We purchased the human gastrointestinal cancer cell line of the oesophagus TE-4 from the Japanese Collection of Research Bioresources Cell Bank (Ibaraki, Japan). TE-4 cells were cultured in Dulbecco’s modified Eagle’s medium (DMEM; Sigma-Aldrich, St. Louis, MO, USA) supplemented with 10% foetal bovine serum (FBS; Hyclone, Logan, UT, USA) and penicillin–streptomycin (Sigma-Aldrich) at 37 °C in 5% CO2. Retroviruses were prepared using the platinum-A retroviral packaging cell line (Plat-A). Plat-A cells were cultured in DMEM supplemented with 10% FBS, 100 U/ml penicillin (Life Technologies, Gaithersburg, MD, USA), 1 µg/ml puromycin (Sigma-Aldrich) and 10 µg/ml blasticidin (Sigma-Aldrich). To generate retroviruses, we transfected Plat-A cells with the retroviral vector pQCXIN-ZsGreen-cODC, which encodes the ZsGreen-cODC fluorescent fusion protein using FuGENE6 transfection reagent (Promega Corp., Madison, WI, USA). The medium was changed 1 day after transfection, and 1 day later, the supernatant containing the retroviruses was collected. To induce cancer cell formation, we added this supernatant and 6 mg/ml polybrene (Sigma-Aldrich) to DMEM containing the cultured cancer cells. The cells with high ZsGreen-cODC (Zs+) and low ZsGreen-cODC (Zs−) expressions were separated after two rounds of fluorescence-activated cell sorting (FACS) and defined as CSCs or differentiated cancer cells, respectively. Cells were washed with phosphate-buffered saline and trypsinised using 0.25% trypsin-ethylenediaminetetraacetic acid (Life Technologies). Then, cells were sorted using a BD FACS Aria II cell sorting system (Becton-Dickinson, Franklin Lakes, NJ, USA), after which CSCs and non-CSCs were cultured in the presence of 5-FU (10 μM) or CDDP (10 μM) for 72 h.

DNA methylation analysis

DNA methylation was analysed in CSCs and non-CSCs. Methylated proteins were immunoprecipitated from the cell lysate using a methylation-binding protein. Samples were sequenced (Takara, Kyoto, Japan) to obtain whole genome-wide DNA methylation data.

Microarray analysis

The extracted total RNA (500 ng) was labelled with cyanine-3 using the low input quick amp labelling kit (Agilent Technologies, Tokyo, Japan) after checking for sufficient quality of microRNA microarray experiments. The cRNA yield and dye incorporation were monitored using a Nanodrop ND-2000 spectrophotometer. Labelled RNAs were hybridised to the Agilent mouse GE 8 × 60 K microarray in a rotating Agilent hybridisation oven for 17 h at 65 °C. After hybridization, the microarrays were washed at room temperature for 1 min with GE wash buffer 1 (Agilent) and then with GE wash buffer 2 (Agilent Technologies) at 37 °C. Microarrays were then dried and briefly centrifuged. Fluorescence signals were determined using an Agilent DNA microarray scanner (G2565CA) after stringent washes with GE wash buffers 1 and 2 (Agilent Technologies) for 1 min each.
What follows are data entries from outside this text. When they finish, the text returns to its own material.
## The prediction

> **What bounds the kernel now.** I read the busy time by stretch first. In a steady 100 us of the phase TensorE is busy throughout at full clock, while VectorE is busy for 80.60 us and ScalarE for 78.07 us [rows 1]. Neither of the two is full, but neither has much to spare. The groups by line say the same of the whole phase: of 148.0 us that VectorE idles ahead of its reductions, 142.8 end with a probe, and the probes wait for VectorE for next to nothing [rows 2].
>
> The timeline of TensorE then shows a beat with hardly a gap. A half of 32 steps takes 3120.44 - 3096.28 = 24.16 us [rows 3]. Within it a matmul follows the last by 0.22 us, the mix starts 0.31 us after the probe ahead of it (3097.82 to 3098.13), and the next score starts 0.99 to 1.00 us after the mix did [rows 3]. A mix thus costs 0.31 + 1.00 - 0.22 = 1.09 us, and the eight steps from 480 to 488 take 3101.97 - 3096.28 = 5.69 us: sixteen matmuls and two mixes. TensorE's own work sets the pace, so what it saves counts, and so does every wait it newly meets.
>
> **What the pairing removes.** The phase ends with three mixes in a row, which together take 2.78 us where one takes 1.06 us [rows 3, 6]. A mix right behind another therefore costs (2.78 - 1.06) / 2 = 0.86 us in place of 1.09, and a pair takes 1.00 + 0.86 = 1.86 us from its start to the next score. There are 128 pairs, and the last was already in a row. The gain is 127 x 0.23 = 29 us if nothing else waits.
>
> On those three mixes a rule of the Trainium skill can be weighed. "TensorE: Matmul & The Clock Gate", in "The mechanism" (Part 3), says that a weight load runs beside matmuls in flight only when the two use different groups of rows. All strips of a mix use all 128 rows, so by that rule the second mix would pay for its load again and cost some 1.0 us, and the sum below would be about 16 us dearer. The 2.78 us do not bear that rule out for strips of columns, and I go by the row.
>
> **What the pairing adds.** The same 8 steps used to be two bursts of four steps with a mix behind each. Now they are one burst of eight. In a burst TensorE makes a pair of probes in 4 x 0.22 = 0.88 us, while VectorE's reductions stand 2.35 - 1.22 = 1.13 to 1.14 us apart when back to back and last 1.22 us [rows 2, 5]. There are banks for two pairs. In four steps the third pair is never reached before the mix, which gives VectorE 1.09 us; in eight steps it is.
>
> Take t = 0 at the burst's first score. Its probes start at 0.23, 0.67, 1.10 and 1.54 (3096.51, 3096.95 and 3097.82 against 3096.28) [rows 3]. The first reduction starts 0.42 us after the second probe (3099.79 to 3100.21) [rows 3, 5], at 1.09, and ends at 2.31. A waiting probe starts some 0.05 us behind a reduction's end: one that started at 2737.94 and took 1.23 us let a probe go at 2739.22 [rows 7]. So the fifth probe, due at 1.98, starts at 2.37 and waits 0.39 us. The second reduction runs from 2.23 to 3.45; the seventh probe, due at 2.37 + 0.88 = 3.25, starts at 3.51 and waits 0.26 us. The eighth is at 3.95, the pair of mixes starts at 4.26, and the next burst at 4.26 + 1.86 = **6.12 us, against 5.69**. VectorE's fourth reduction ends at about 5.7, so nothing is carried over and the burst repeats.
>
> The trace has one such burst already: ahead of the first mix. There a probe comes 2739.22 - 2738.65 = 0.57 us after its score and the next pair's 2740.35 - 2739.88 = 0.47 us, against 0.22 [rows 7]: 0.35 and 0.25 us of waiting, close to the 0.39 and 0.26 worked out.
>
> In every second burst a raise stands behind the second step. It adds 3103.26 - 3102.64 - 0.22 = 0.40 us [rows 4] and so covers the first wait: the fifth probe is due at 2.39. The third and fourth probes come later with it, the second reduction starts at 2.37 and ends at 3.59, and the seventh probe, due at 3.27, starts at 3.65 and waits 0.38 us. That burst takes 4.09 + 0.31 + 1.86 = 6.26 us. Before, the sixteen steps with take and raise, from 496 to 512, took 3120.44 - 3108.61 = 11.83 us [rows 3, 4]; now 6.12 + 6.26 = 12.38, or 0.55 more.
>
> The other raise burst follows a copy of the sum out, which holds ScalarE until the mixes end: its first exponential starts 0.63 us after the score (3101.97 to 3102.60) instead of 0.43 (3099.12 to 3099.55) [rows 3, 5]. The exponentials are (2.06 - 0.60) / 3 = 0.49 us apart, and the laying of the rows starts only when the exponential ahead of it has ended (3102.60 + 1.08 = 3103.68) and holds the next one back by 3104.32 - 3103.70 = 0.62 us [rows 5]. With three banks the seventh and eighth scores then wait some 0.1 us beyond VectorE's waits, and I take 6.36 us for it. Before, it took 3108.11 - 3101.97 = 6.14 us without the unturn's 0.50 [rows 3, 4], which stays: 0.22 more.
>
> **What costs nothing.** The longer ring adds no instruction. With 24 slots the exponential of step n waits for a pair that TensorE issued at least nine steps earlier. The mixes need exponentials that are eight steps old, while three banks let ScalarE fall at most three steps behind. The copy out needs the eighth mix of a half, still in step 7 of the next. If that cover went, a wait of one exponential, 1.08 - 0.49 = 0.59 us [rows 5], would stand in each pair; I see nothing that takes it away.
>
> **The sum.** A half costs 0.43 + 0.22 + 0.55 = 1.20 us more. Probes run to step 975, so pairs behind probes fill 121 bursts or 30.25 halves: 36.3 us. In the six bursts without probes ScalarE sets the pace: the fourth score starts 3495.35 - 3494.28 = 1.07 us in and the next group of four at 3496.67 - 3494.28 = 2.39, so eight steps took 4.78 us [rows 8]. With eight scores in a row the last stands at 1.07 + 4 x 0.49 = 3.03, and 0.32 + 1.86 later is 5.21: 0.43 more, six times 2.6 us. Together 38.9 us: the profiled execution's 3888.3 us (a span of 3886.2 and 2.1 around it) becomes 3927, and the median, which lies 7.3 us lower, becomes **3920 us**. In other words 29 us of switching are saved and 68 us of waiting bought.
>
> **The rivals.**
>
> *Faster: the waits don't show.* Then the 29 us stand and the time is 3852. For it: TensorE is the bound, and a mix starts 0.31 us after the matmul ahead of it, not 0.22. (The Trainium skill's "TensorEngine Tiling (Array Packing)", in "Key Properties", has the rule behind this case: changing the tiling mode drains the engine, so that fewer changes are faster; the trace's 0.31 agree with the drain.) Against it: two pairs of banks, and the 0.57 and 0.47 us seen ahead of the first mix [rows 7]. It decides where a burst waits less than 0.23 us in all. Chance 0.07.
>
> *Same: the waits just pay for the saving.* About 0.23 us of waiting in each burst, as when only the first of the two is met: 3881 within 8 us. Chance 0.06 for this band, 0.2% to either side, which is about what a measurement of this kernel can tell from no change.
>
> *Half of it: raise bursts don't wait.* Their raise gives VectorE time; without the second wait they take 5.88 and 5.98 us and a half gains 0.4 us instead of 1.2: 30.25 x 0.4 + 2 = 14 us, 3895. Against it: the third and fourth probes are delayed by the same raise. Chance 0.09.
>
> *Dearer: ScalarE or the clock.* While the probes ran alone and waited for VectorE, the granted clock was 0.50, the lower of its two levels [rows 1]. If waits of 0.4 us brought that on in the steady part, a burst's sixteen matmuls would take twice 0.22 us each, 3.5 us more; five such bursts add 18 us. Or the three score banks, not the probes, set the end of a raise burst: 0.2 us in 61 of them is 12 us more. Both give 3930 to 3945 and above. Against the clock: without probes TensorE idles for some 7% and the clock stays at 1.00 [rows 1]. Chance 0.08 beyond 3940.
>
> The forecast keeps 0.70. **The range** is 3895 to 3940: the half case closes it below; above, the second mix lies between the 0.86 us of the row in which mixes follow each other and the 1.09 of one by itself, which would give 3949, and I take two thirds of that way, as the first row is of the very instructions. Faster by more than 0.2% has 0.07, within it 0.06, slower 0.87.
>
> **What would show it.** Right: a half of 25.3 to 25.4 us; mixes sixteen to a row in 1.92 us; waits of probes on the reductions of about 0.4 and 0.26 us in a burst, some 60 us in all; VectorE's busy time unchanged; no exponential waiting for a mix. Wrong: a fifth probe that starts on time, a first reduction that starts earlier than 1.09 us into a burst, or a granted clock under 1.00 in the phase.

The fluorescence signals were analysed using feature extraction software 10.10 (Agilent Technologies).

PrognoScan analysis

Relationships between gene expression levels and cancer prognosis were analysed using the PrognoScan data base ( Use of these data does not require written informed consent because they are available online.

Animal experiments

Parental TE4 cells or KD-TE4 cells were injected subcutaneously in 4–6-week-old female NOD-SCID mice with diabetes/severe combined immunodeficiency (CLEA Japan, Tokyo, Japan). After the tumour volume reached 100 mm3, the mice were administered 5-FU (20 mg/kg) every 2 days. The tumours were resected 20 days after the tumour volume reached 100 mm3. All methods were carried out in accordance with relevant guidelines and regulations, under the experimental protocol, which was approved by the licensing committee of animal experiment at Osaka University.